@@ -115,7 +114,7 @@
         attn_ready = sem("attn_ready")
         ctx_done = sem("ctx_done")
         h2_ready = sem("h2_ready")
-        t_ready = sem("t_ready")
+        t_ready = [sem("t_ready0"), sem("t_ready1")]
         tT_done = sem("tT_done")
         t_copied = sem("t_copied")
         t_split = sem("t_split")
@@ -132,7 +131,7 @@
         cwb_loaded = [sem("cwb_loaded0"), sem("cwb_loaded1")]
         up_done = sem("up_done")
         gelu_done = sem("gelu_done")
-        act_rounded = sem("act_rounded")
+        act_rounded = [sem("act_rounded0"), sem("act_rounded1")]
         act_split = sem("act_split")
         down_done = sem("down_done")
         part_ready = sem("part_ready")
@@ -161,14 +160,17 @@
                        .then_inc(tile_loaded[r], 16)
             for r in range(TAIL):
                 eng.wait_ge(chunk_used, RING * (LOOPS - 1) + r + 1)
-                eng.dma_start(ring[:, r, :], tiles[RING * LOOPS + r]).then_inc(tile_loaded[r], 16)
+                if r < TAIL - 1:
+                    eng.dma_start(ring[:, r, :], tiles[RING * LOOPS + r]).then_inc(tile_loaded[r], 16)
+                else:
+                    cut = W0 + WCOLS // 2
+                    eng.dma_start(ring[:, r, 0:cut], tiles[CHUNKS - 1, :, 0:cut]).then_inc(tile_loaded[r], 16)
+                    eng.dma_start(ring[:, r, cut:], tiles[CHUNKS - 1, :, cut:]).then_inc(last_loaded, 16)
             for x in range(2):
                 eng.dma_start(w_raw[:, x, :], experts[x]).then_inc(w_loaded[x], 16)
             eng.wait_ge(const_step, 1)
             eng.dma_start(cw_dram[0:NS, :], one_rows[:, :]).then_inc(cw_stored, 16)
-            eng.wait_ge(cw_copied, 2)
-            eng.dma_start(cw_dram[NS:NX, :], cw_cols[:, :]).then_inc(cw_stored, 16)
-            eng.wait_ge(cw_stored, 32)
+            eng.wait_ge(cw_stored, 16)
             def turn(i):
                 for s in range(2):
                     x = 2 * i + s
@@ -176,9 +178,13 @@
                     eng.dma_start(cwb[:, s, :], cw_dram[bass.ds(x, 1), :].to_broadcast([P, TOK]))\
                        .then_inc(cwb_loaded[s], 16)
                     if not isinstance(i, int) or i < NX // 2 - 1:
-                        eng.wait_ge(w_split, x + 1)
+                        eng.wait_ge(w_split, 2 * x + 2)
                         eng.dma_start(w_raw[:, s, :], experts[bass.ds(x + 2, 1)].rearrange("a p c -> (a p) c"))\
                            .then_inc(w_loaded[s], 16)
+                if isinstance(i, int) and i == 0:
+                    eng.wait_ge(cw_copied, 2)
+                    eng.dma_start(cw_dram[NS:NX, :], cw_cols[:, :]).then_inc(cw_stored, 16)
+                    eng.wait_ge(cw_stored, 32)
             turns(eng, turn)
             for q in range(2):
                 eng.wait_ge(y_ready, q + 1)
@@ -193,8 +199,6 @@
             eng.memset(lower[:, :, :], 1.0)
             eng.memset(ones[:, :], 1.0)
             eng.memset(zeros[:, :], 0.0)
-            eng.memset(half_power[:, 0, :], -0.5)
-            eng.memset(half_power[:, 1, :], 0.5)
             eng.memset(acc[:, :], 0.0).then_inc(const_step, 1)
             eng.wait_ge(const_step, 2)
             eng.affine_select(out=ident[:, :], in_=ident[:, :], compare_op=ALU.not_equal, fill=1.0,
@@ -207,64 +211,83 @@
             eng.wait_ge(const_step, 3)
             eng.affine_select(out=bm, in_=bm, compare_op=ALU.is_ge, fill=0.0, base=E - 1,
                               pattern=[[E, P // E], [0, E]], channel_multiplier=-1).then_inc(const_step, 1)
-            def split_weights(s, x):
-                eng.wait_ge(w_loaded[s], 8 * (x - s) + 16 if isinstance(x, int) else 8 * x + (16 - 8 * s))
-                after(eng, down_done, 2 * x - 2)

• _TASK OBJECTIVE_
Only lines holding the word "LOOPS" are wanted; copy each one from the listing.

• _EXERCISE RESULT_
                 eng.wait_ge(chunk_used, RING * (LOOPS - 1) + r + 1)
-                eng.dma_start(ring[:, r, :], tiles[RING * LOOPS + r]).then_inc(tile_loaded[r], 16)
+                    eng.dma_start(ring[:, r, :], tiles[RING * LOOPS + r]).then_inc(tile_loaded[r], 16)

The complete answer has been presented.